LexiYoga

Suicide and Death

Part 2

By Psychotherapist, Buddhist Teacher and Yoga Teacher, Michael Stone.

In ideas of suicide, beliefs become dangerously polarized. In fantasies of suicide, the world becomes 'outside' and separate from 'me.' The world shrinks to the small action of 'me' and 'my death.' This is a selfish importance that can only be healed through returning back to a lived body, a network of relations, a life filled with meaning that comes through embodied experience, not through more storytelling. The selfishness of suicide is, however, a small seed of selfhood. By processing the desire to die through staying close to what the patient feels in his or her body, we bring up insight into impermanence, showing us how what we feel is changing. What we desire in one moment becomes something entirely different in the next.

suicide girl

The desire to jump gives way to a fantasy of wanting to find a husband, a better job, a more meaningful community. A seed must be closed tightly within itself in order to finally blossom. In this way the body of the therapist and the body of the patient enter despair together. The pain of the patient is fully felt by the therapist, and the patient is thus encouraged to face his or her overwhelming desire for the transcendent, the absolute, the eternal. Our deepest transformations occur when there is no hope, where nothing is left, not even the desire to live. Yet there is only this moment. A death in the future is not engagement with this actual experience now. It's a projection into the future.

What's disturbing about this is that the 'I' maker (ahakara) can be overwhelmed by the selves it has created. Those selves are real, as real as any story we tell. But can we truly listen to these selves in a way that they can express themselves and begin moving toward wholeness again? When we create space for free listening, we make room for free speech. We also make room for a wider spectrum of feelings. When we don't play the same records over and over, we reroot our openness of body and heart, allowing feelings and thoughts to move through awareness with less clinging. In the chains of words and ideas that come forth when we can hold the space of listening without judgment, the person in pain often has a surprising discovery, a spontaneous new arrival of insight that can only happen in the creative space of held silence.

If we do not believe that the unconscious blocks that repress the expression of feeling can be supported by nonjudgmental listening, then we fall into the violent medical mentality that your symptoms are just functions of the brain. And if everything is a function of the brain, symptoms have no meaningful purpose. We need to rediscover our relation to the power of accompanied silence, of free listening, of self-expression. Again, the wish 'to be dead' is a wish to attain peace and security at a time when one feels exactly the opposite. Every year, worldwide, an estimated three-quarters of a million people take their own life, making suicide and attempted suicide subjects we need to explore with much more creativity and interest.

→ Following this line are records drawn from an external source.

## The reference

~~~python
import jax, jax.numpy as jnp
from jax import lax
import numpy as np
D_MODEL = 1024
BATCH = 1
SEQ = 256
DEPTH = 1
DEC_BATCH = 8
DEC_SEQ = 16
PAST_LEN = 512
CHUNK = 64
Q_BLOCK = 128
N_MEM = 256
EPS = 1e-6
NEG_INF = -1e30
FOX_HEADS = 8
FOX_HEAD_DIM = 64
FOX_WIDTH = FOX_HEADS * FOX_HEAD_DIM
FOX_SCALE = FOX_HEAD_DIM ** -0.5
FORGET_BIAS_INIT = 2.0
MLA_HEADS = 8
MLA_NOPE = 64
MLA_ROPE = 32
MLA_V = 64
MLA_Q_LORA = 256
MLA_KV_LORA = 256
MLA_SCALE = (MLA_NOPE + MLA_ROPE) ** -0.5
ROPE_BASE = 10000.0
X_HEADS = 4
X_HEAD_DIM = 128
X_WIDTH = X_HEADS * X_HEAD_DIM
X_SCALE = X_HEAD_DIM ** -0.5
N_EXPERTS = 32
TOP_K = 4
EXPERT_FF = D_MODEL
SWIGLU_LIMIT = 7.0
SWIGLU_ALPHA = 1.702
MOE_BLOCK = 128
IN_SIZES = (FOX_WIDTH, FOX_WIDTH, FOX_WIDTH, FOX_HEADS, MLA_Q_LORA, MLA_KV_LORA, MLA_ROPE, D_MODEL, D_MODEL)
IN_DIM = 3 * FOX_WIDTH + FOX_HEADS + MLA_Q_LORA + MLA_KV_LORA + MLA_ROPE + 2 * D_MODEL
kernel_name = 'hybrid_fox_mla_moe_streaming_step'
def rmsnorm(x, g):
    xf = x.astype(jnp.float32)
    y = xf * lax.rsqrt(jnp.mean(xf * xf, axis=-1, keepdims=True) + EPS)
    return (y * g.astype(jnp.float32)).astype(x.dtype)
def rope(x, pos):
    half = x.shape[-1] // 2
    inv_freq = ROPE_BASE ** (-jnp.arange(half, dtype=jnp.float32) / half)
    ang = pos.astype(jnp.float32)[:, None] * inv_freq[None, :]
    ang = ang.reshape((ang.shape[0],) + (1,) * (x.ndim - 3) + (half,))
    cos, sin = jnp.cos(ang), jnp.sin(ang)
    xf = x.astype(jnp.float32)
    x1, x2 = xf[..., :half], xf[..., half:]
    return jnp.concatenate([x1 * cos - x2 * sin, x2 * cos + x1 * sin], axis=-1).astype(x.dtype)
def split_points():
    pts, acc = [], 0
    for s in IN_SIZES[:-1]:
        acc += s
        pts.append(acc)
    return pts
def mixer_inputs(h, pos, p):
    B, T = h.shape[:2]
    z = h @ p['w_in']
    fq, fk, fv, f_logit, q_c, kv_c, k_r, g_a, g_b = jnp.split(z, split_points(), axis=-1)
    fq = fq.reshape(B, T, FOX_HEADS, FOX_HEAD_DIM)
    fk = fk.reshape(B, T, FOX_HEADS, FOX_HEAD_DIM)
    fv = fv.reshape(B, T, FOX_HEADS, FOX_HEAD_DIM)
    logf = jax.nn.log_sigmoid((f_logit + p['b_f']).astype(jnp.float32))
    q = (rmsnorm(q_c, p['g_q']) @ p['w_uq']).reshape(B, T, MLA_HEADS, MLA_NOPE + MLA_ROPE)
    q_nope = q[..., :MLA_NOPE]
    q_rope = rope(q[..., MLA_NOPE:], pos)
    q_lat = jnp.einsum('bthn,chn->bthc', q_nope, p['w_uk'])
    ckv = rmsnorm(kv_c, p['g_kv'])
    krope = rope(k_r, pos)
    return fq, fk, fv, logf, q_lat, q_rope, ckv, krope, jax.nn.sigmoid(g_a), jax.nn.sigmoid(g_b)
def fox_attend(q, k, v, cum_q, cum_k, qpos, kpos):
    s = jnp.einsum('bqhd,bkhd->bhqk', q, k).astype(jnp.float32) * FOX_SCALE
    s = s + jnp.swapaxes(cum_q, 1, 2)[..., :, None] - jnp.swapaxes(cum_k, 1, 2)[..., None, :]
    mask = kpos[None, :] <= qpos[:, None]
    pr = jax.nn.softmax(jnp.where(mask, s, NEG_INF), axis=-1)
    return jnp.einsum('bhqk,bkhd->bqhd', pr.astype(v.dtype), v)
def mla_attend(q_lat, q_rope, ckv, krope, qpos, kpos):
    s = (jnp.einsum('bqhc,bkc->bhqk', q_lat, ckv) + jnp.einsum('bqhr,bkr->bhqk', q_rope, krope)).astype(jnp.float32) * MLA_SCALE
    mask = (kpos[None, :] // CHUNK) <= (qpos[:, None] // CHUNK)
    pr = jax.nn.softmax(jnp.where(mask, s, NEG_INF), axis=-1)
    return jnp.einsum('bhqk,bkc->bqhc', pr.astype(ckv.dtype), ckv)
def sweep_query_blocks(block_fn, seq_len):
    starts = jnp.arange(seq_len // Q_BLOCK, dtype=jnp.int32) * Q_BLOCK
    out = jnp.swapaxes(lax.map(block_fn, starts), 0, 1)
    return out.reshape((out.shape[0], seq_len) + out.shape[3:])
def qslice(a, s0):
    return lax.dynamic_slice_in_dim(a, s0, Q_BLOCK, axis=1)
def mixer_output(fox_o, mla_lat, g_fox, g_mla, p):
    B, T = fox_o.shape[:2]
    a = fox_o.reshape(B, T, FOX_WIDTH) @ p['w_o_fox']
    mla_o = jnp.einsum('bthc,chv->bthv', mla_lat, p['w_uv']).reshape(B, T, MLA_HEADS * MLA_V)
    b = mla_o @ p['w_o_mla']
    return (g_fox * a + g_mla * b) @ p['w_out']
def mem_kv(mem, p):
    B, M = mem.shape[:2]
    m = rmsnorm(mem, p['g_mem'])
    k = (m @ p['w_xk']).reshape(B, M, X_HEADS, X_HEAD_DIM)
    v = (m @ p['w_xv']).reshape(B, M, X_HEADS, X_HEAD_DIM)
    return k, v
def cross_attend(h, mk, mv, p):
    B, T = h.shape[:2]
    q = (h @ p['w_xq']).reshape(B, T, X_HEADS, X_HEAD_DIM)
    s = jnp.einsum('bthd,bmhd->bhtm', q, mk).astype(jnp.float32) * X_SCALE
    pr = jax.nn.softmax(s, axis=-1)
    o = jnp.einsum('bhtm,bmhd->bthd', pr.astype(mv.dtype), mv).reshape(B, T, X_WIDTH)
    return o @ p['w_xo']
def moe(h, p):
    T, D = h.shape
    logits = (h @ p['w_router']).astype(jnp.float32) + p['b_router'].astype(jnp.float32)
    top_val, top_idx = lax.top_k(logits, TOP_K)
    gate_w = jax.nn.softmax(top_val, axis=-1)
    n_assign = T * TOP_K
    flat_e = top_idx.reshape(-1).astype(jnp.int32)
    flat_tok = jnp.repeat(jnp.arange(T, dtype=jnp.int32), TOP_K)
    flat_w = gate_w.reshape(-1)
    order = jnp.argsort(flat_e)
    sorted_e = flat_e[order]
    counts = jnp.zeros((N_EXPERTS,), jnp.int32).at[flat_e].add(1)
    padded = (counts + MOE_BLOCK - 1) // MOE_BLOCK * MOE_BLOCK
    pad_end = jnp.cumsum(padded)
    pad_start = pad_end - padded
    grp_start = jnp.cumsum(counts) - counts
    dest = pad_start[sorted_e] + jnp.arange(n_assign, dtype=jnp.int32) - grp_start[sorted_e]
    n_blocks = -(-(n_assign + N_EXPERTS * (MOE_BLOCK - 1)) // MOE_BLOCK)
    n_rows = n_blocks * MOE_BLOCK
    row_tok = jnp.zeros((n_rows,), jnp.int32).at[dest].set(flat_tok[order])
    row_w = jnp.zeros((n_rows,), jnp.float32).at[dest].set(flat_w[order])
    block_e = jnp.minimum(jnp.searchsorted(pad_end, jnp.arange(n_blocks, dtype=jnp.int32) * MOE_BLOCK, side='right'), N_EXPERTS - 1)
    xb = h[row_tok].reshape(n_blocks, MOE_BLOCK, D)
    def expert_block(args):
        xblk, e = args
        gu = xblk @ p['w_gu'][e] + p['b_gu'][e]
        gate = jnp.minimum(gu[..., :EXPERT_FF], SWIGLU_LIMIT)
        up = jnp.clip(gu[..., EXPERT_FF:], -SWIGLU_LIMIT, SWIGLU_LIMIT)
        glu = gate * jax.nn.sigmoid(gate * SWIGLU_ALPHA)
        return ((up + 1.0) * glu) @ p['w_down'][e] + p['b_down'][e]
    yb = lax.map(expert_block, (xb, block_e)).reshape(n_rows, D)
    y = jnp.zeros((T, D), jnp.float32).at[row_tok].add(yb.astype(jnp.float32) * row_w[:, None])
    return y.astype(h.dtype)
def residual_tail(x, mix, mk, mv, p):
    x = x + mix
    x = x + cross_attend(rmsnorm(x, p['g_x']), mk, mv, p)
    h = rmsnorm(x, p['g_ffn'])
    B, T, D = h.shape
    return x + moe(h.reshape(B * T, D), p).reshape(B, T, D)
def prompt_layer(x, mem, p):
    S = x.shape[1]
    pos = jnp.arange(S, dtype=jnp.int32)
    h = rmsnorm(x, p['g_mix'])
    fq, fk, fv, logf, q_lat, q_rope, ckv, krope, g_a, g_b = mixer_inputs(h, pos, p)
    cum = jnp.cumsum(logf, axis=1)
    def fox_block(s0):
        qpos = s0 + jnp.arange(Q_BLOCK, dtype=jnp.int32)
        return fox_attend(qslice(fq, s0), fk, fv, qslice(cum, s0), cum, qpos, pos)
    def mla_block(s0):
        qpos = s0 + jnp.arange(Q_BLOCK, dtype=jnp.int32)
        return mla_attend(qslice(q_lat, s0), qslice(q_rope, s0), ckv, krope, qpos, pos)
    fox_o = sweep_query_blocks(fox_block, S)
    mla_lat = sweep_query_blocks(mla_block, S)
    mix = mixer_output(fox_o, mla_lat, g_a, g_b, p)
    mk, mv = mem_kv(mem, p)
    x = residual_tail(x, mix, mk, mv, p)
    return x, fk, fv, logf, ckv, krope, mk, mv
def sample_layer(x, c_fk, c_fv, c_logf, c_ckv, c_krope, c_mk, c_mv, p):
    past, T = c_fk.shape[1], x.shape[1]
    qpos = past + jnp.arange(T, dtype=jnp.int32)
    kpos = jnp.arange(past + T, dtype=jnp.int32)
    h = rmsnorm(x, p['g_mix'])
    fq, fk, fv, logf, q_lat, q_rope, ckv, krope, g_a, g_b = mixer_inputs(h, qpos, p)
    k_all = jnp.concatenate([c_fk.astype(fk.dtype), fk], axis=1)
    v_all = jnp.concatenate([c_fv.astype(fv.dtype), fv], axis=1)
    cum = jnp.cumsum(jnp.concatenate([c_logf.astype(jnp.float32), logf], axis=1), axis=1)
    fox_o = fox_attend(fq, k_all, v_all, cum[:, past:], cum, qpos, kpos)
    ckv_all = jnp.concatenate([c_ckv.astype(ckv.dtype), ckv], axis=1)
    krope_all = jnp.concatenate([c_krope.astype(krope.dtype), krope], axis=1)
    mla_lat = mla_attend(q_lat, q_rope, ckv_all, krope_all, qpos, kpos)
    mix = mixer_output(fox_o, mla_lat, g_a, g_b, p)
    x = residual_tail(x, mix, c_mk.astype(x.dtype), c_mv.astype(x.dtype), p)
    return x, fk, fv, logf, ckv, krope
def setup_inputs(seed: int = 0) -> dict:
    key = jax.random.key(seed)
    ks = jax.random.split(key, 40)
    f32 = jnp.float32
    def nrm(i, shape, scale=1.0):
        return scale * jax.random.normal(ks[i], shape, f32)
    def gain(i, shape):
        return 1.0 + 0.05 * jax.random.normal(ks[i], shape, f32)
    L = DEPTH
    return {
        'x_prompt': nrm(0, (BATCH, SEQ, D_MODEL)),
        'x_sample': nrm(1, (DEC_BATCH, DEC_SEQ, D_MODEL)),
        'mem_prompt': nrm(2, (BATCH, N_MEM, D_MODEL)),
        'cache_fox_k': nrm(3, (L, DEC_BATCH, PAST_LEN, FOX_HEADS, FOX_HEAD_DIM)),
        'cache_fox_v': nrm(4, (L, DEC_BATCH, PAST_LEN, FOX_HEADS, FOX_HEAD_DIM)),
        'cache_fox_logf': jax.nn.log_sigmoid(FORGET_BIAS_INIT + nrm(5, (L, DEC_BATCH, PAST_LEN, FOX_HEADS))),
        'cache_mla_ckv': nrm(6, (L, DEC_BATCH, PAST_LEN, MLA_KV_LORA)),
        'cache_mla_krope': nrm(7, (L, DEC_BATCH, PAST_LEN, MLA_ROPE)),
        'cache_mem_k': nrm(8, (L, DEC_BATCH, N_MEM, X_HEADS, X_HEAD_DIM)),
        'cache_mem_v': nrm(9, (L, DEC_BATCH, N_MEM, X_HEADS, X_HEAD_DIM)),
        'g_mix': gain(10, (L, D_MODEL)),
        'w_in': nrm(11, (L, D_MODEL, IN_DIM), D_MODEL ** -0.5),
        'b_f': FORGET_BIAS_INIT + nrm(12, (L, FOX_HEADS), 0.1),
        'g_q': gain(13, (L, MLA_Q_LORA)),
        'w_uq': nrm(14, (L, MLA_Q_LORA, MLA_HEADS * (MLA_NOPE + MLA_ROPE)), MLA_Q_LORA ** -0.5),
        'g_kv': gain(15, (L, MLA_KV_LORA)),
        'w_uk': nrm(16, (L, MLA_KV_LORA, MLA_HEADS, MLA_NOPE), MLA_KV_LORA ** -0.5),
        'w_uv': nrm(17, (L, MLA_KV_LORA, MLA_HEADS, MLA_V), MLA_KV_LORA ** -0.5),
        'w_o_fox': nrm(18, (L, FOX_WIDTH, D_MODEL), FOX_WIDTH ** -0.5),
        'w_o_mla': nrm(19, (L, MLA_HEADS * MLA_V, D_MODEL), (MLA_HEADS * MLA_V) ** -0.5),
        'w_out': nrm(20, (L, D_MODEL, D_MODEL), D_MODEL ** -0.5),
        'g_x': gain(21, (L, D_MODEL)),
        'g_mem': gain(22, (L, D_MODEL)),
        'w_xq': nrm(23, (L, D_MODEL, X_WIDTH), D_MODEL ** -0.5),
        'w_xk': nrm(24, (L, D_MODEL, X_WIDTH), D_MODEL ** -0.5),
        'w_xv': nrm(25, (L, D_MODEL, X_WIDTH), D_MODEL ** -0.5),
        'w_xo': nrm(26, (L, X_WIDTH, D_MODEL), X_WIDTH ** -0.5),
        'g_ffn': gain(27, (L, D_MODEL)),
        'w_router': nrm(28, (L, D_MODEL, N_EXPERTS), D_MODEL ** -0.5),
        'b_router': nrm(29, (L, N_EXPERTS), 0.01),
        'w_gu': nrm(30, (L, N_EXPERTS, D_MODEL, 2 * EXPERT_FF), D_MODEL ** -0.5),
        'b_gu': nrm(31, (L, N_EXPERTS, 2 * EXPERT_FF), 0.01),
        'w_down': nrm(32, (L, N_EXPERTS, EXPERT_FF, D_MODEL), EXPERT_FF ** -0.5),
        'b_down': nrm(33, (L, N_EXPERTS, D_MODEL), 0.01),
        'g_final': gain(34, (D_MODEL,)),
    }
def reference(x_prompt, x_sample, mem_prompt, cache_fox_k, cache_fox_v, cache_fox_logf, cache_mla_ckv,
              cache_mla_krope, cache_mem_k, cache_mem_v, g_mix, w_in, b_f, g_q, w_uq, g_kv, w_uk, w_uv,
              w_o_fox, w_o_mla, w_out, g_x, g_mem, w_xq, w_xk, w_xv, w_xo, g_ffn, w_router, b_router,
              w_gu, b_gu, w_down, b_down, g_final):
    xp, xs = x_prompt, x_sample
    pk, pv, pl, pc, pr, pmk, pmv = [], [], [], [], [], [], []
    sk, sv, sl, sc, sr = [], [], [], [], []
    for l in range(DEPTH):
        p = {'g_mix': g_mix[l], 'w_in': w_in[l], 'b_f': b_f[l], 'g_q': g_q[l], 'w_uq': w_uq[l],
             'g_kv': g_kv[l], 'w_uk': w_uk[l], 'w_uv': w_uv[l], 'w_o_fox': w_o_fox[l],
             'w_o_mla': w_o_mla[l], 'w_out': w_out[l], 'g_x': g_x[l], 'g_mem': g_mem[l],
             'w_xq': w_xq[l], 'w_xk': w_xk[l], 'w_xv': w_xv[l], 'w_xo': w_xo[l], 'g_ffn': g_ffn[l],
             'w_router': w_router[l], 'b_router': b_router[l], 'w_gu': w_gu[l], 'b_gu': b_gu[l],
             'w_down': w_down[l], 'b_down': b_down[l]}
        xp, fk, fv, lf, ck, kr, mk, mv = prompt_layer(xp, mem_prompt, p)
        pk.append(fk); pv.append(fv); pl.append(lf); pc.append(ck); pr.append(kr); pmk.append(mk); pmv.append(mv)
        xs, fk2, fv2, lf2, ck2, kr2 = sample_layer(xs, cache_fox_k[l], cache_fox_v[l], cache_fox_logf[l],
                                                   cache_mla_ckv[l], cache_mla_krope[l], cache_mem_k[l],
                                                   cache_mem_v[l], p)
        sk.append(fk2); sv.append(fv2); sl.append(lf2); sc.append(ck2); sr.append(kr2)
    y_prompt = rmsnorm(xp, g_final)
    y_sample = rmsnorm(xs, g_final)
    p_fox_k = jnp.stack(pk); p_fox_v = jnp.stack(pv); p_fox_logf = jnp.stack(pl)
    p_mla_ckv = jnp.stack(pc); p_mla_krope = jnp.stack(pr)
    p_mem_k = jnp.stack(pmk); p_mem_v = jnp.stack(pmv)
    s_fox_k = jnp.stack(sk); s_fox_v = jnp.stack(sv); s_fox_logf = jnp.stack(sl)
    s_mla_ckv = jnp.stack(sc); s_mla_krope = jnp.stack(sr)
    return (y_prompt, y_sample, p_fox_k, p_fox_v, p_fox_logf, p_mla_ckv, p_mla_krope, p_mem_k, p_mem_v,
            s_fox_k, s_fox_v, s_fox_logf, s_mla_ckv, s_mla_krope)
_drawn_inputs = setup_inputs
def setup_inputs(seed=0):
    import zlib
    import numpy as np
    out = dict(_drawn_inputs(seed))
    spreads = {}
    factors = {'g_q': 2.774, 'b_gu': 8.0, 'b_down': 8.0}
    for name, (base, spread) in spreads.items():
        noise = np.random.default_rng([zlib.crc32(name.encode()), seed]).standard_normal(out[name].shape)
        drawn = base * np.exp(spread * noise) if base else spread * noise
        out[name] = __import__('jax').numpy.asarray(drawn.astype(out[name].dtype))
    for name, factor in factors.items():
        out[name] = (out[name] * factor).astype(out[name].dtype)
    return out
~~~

Suicide is an attempt to resolve feelings of being overwhelmed by one's own image of oneself, or part of oneself. Suicide is an attack on one's own representation of one's body as an object. It's as if the death of the body can help one get rid of intolerable mental states and feelings. Suicide is a cry for help. Paying attention to this cry is practicing pain dharma, friendship dharma, and patience dharma. If we value the subjective experience of the person, can we let go of our fixed personal, cultural, and professional ideas about death and listen to the truth of the inner turmoil of that individual? Bearing witness requires that we put aside our fixed views. In this context bearing witness is experiencing the inner life of another, opening to our own feelings about what's showing up, eventually leading to compassionate action.

The action we take, our moment of authenticity, requires courage, and we may have to bear the results of our courage and action. From the Yoga perspective, as soon as we speak of action, we're talking about ethics, because action always has a consequence both internally and externally. If the primary motivation for taking action is ahisa-not having the intention to cause harm to body, speech, or mind-how is suicide reconciled as an action?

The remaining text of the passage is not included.